Sample prompts are written to the prompt file before training starts, but the training script may read this file at initialization — race condition if file is created after script launch

If this fails: Sample image generation uses empty or default prompts instead of user-specified ones if timing is wrong — validation images don't match user expectations

kohya_gui/class_sample_images.py:create_prompt_file
Contract

SDXL parameters like cache_text_encoder_outputs and no_half_vae are only relevant when SDXL mode is enabled, but parameter validation doesn't enforce this constraint

If this fails: Non-SDXL training may receive SDXL-specific flags that are ignored or cause errors — confusing parameter interaction without clear error messages

kohya_gui/class_sdxl_parameters.py:initialize_accordion
Domain

Gradient accumulation steps and batch size are configured independently, but effective batch size = batch_size * gradient_accumulation_steps must fit within GPU memory constraints

If this fails: User can configure valid individual values that combine to exceed VRAM limits — training crashes with memory errors despite valid individual parameters

kohya_gui/class_advanced_training.py:gradient_accumulation_steps
Temporal

Config file writes are atomic and won't be interrupted — partial writes could corrupt the TOML file if system crashes during save

If this fails: Corrupted config files cause startup failures or silent loss of user settings — no backup or recovery mechanism for configuration data

kohya_gui/class_gui_config.py:save_config
Resource

The output directory has sufficient disk space for model checkpoints, logs, and sample images — typical LoRA training can generate several GB of data

If this fails: Training fails mid-process when disk fills up, potentially corrupting checkpoint files — no pre-flight disk space validation

kohya_gui/class_folders.py:current_output_dir
Environment

The subprocess environment inherits all necessary environment variables (CUDA_VISIBLE_DEVICES, LD_LIBRARY_PATH) required by the training scripts

If this fails: Training script can't access GPUs or required libraries despite them being available to the GUI process — mysterious 'no GPU found' errors

kohya_gui/class_command_executor.py:execute_command
Shape

Sample prompts are plain text strings that can be written to a file with UTF-8 encoding, but prompts containing special characters or null bytes could corrupt the file

If this fails: Training script fails to parse malformed prompt file or generates unexpected results — sample images don't match intended prompts

kohya_gui/class_sample_images.py:create_prompt_file

See the full structural analysis of kohya_ss: the pipeline, data models, and system behavior that put these assumptions in context.
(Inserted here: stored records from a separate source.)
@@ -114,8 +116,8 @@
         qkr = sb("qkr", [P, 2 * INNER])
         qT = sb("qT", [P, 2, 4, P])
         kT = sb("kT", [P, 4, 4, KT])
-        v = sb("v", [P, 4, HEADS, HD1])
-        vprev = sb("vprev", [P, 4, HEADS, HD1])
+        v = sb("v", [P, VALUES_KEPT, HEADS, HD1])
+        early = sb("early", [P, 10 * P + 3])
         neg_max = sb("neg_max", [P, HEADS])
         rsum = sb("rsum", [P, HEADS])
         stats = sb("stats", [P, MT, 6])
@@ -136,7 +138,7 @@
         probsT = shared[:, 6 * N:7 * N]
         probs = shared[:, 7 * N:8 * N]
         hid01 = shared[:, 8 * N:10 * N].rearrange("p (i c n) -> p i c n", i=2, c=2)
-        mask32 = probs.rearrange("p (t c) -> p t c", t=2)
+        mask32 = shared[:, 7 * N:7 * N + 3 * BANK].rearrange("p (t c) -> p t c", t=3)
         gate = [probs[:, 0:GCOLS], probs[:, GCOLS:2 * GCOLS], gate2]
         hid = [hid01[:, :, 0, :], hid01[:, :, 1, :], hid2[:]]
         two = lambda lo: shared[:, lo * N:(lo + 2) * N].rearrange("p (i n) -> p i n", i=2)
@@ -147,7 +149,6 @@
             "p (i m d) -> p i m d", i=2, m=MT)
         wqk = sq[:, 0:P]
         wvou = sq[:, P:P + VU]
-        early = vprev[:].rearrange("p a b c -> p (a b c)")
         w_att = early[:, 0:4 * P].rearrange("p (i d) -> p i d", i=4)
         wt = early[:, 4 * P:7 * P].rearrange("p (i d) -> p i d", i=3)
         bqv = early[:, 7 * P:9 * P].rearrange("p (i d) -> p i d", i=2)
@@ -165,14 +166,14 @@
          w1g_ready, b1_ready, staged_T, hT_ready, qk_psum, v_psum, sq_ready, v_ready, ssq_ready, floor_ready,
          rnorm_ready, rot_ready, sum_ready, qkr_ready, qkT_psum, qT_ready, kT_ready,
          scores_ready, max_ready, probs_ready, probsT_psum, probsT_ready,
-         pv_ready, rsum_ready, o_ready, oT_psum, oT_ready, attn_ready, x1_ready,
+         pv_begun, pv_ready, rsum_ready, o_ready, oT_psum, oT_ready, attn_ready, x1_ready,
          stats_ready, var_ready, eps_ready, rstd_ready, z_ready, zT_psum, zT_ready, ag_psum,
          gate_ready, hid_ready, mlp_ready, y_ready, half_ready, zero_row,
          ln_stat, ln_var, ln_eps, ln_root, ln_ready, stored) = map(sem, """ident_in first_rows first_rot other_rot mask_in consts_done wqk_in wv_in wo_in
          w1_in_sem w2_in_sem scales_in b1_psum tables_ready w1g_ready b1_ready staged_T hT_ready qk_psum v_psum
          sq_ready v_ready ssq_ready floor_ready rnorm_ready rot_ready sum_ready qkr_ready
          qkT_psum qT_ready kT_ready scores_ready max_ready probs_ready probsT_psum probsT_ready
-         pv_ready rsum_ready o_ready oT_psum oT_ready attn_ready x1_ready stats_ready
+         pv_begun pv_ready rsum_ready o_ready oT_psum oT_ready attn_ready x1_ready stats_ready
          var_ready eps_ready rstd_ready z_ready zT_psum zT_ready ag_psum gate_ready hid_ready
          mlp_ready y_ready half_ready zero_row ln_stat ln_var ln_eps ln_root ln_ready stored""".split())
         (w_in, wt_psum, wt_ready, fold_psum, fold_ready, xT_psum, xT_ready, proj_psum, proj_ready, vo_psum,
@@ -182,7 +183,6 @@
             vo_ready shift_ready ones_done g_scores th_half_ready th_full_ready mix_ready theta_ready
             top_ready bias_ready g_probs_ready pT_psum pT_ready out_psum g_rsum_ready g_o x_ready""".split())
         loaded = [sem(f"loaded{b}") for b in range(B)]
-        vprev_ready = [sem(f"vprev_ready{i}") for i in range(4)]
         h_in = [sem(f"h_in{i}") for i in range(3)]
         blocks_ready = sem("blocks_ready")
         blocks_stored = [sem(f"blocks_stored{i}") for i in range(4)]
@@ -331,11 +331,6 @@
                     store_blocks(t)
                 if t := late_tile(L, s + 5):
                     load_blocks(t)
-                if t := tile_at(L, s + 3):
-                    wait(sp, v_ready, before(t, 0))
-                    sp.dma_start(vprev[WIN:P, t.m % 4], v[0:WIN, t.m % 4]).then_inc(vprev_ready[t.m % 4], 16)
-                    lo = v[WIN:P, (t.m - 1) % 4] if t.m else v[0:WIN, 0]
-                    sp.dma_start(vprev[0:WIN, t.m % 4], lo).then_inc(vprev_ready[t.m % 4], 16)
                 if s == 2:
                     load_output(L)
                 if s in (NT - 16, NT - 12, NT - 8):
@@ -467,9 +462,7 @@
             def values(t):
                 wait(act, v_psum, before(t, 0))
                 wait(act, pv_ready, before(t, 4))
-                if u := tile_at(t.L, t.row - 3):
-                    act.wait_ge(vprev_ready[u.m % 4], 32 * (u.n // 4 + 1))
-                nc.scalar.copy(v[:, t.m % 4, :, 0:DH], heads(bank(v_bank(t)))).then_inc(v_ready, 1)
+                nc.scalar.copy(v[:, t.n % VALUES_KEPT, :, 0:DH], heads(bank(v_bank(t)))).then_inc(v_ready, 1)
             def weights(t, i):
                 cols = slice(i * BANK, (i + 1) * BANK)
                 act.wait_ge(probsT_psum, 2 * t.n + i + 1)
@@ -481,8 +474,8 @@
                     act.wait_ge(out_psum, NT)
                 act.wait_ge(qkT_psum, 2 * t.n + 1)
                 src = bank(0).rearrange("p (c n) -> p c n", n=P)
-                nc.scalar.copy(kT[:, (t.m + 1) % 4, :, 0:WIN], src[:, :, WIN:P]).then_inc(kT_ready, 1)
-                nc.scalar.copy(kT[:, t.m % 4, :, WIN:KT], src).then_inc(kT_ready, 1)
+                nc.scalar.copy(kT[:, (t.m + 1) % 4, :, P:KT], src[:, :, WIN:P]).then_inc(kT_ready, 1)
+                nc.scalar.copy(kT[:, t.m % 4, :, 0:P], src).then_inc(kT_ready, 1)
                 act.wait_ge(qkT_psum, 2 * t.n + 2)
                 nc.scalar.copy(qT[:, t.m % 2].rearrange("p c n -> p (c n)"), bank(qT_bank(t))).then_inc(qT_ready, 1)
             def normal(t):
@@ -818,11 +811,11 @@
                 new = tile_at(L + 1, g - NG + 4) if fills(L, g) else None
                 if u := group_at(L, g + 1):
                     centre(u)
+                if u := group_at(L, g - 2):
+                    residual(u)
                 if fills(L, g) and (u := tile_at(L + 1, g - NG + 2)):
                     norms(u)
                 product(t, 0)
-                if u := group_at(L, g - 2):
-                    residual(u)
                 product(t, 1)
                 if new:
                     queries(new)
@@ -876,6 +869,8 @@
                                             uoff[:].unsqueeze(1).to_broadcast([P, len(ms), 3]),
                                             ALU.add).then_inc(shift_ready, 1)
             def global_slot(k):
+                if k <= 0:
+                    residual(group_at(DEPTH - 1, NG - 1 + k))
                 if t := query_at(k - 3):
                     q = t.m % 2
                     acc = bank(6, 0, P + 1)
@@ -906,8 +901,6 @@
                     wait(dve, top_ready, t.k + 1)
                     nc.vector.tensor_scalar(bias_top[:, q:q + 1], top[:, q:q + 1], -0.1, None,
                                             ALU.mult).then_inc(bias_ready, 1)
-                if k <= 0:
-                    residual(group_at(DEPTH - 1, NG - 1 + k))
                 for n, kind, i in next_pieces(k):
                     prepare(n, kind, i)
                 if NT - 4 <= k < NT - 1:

Full analysis of bmaltais/kohya_ss →

Frequently Asked Questions

What does kohya_ss assume that could break in production?

The one most likely to cause trouble: The sd-scripts training modules (train_network.py, train_db.py, fine_tune.py) exist at predictable paths relative to the kohya_ss installation and are executable If this fails, Training fails silently or with cryptic errors if sd-scripts is missing, installed elsewhere, or permissions prevent execution — user sees 'command not found' without understanding that external dependencies are missing

How many hidden assumptions does kohya_ss have?

CodeSea found 15 assumptions kohya_ss relies on but never validates, 3 of them critical, spanning Environment, Contract, Resource, Domain, Temporal, Scale, Ordering, Shape. Most are routine — the analysis flags the two or three most likely to actually bite.

What is a hidden assumption?

Something the code depends on but never checks: a data shape, an ordering, an environment condition, a scale limit, or a contract with another service. It holds until the world it runs in changes, then fails silently.